(Data excerpts)

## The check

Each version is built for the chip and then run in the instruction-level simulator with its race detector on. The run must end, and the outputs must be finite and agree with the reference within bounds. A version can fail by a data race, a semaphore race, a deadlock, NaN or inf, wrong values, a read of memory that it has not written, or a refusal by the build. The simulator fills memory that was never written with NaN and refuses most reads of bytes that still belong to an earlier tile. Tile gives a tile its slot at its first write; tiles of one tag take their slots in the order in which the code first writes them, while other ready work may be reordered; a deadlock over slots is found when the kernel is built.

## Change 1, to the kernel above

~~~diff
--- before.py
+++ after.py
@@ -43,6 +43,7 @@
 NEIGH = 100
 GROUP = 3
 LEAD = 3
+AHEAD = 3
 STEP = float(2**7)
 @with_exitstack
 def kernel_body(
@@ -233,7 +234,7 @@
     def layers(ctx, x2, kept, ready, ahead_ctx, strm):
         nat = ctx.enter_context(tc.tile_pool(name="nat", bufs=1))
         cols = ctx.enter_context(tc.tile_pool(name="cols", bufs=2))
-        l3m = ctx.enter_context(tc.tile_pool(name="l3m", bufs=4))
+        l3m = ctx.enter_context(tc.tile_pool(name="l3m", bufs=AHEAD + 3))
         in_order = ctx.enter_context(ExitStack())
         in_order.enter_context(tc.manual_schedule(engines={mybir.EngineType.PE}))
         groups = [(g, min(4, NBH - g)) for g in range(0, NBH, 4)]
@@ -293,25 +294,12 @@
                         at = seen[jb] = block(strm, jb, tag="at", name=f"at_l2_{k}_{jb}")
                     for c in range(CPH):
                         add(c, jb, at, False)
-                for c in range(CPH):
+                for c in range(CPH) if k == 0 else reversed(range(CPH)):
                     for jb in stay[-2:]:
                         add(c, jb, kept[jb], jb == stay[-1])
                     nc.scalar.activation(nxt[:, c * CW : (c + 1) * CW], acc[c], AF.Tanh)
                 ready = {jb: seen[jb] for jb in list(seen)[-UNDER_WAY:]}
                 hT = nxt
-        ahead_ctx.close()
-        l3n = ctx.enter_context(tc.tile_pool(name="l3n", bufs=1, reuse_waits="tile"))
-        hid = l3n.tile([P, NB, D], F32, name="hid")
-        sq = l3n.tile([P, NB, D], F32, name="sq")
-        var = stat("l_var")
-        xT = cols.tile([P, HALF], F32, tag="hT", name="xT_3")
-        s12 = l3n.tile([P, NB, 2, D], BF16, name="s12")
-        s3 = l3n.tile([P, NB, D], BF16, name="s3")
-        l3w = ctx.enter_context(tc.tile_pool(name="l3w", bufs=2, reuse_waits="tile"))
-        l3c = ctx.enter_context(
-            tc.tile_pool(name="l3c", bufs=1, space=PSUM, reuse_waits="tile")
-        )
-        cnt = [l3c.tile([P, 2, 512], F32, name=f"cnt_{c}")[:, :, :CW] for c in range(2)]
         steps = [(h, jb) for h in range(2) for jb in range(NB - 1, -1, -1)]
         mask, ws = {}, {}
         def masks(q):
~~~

§ **EXERCISE**: Wherever the word "range" occurs in the data above, copy the line it sits in.

§ **ANSWER BELOW**:
         groups = [(g, min(4, NBH - g)) for g in range(0, NBH, 4)]
                     for c in range(CPH):
-                for c in range(CPH):
+                for c in range(CPH) if k == 0 else reversed(range(CPH)):
-        cnt = [l3c.tile([P, 2, 512], F32, name=f"cnt_{c}")[:, :, :CW] for c in range(2)]
         steps = [(h, jb) for h in range(2) for jb in range(NB - 1, -1, -1)]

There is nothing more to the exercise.